Astudillo cambió su visón de la pandemia tras haber vivido y superado en carne propia el COVID.

El gobernador de Guerrero ha llegado a la siguiente conclusión, ¿quien es él para ponerle puertas al campo? Y lo ha dejado muy claro el día de ayer al afirmar: “Yo no veo un mecanismo de cómo cerrar las puertas al estado para que no vengan quienes normalmente (sic) piensan venir”.

Lamentablemente para su suerte, la pandemia del coronavirus no puede ser contenida por su célebre política ficción o por ideologías chabacanas, ni tampoco por un enfoque solamente económico.

Diez meses después del surgimiento de la pandemia, Astudillo sigue sin entender que los imperativos económicos con los de salud, no son compatibles en estos momentos y que dejar que lo político o lo económico impulsen sus motivaciones a expensas de la salud y de la vida de muchos seres humanos, causará aún más daños tanto a corto como a largo plazo.

Hoy más que nunca Héctor Astudillo parece estar atrapado en un laberinto, en donde un día dice una cosa y otro día hace otra muy diferente, consiguiendo con esto sembrar muchas dudas con sus contradicciones, su falta de firmeza y su falta de acción.

Pero el gobernador lejos de rectificar sigue pegando palos de ciego, ya que todos los días se reúne con un pequeño grupo de colaboradores para continuar guiándonos a través de la pandemia, pero eso si, con muchos desatinos porque la actual situación ya se ha convertido en un desastre económico, político y de salud pública en Guerrero.

Es tan crítica la situación para Astudillo que es difícil aceptarla, quizás por eso se pregunte en algunas ocasiones: ¿Por qué nuevamente volvemos a ser uno de los estados más castigado por la pandemia?

Pero las respuestas a sus planteamientos se le están terminado, una vez que ya ha repartido un sinnúmero de culpas que incluyen a la ciudadana por no acatar las medidas de salud que ha dictaminado su gobierno.

Soberbio y caprichoso como suele ser en ocasiones, no se ha dado cuenta que todo este tiempo tenía la respuesta mucho más cerca de lo que pensaba: ya que nada ha facilitado la propagación del virus en Guerrero tanto como su propia incompetencia.

Aún así ha optado por poner nuevamente el semáforo en color amarillo en Acapulco e Ixtapa Zihuatanejo durante la temporada vacacional, jugándose de esta manera su capital político y asumiendo que en el mes de enero se podrá lavar las manos, después de repartir culpas a la sociedad por no haber respetado los lineamientos de salud trazados por su gobierno.
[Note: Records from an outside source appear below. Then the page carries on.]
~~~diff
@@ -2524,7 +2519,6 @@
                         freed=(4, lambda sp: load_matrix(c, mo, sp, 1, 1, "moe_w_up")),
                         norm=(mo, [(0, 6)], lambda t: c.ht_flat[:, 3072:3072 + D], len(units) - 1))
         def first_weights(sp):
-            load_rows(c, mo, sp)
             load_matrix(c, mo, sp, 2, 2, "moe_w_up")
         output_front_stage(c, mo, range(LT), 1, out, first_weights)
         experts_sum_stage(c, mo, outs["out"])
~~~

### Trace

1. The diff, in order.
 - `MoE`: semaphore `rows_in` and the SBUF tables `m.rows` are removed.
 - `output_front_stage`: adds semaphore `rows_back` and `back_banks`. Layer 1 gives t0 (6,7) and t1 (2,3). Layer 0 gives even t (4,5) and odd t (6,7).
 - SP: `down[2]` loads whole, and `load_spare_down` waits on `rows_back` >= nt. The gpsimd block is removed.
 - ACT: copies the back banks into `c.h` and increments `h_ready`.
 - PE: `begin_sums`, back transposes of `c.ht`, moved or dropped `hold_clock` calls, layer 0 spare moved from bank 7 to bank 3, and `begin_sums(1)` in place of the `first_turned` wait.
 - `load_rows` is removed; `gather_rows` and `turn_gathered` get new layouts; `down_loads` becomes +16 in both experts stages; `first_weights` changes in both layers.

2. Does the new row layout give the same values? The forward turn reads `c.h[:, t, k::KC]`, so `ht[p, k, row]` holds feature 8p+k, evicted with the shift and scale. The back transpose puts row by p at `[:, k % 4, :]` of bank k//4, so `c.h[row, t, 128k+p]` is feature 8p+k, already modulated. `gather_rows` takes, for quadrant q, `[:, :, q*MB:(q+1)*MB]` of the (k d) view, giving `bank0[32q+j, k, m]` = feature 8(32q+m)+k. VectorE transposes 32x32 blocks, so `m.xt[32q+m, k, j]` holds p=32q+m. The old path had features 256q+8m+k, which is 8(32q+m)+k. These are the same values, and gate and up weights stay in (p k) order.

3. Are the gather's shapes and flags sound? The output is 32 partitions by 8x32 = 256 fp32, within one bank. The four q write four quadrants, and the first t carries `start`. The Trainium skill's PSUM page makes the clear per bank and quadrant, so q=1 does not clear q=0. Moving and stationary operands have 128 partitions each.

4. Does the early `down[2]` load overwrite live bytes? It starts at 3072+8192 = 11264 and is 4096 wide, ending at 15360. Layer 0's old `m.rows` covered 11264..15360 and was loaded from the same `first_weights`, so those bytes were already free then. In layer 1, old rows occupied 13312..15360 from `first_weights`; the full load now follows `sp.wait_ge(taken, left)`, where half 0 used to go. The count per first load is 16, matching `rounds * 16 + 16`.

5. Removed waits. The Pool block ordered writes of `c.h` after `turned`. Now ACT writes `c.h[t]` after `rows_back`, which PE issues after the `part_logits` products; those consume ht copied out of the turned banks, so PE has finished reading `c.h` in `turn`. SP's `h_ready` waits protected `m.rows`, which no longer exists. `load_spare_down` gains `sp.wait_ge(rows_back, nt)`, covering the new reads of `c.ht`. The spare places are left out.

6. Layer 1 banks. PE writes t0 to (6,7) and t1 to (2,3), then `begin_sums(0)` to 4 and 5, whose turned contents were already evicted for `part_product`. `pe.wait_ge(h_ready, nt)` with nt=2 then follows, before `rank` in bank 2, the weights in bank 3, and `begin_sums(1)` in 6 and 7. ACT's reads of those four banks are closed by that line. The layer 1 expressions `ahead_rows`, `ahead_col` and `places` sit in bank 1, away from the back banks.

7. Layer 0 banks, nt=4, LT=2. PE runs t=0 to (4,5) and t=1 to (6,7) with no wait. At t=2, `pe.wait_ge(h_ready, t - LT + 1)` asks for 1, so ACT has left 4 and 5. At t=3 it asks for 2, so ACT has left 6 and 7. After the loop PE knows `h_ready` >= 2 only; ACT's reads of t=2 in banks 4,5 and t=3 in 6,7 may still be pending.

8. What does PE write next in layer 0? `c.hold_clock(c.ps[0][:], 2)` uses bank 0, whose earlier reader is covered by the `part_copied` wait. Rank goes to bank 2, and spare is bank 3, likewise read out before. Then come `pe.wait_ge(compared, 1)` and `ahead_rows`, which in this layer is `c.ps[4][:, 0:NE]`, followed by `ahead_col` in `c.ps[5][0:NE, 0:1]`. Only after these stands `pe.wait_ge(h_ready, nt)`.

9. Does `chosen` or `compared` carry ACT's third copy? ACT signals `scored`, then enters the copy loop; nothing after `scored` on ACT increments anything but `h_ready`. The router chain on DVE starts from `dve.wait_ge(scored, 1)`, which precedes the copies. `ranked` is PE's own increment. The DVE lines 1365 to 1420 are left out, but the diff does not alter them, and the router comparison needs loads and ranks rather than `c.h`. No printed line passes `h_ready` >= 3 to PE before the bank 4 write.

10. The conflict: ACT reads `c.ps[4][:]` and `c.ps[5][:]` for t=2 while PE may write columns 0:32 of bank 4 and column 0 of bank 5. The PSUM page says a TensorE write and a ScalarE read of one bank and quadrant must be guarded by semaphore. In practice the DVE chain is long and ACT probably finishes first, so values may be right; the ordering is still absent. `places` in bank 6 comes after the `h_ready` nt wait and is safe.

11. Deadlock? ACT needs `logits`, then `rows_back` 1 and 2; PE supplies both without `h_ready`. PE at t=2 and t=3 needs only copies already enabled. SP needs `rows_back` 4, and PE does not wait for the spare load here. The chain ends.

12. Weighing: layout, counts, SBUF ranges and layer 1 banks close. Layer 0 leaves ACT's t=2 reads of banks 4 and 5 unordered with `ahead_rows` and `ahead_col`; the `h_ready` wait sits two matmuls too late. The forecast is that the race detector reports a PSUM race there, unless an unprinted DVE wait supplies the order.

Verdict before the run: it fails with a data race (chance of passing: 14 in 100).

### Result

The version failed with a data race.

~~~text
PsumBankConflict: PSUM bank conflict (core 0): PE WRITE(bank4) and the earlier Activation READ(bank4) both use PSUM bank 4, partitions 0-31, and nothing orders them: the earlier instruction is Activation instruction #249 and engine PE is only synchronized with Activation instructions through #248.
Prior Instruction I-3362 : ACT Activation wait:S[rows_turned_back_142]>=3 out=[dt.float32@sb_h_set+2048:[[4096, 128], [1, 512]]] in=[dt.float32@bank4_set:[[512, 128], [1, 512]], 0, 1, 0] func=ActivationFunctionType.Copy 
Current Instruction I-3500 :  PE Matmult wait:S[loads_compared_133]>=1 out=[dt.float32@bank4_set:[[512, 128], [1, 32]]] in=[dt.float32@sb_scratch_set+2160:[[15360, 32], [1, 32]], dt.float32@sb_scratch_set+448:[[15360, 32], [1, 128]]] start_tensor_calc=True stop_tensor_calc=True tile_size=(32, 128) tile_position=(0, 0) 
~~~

Porque para Astudillo la culpa siempre será de la sociedad, nunca de los políticos, ni de aquellos que han hecho durante estos últimos cinco años de Guerrero un estado precario e irracional. Extrañamente estos personajes que no son capaces de aceptar sus errores ni de comportarse a la altura de las circunstancias, ahora pretenden que los habitantes se comporten como ciudadanos ejemplares.

La Puntilla

Interpretando los dichos y silencios de los últimos meses de Astudillo, es preciso entender que existe un pacto miserable en la casta política de Chilpancingo por el cual, pase lo que pase con el covid-19, la culpa será siempre de la sociedad y no de los políticos a cargo de gobernar.

Elecciones 2021

Revertir la mediocridad en la política local para el sucesor de Astudillo, requerirá de profundas reformas que deben comenzar por la educación y cuyos beneficios podrían demorarse muchos años. Pero nada impide empezar por medidas más concretas en Guerrero que frenarían un poco la degradación de la vida pública.

Hay más que nunca necesitamos un cambio de giro urgente y como sociedad responsabilizar directamente a los dirigentes estatales por sus fracasos y que estos tengan consecuencias políticas en las urnas el próximo año.

En la próxima elección del 2021 no deberíamos olvidar a los responsables del gobierno actual por el desastroso manejo de la pandemia del coronavirus.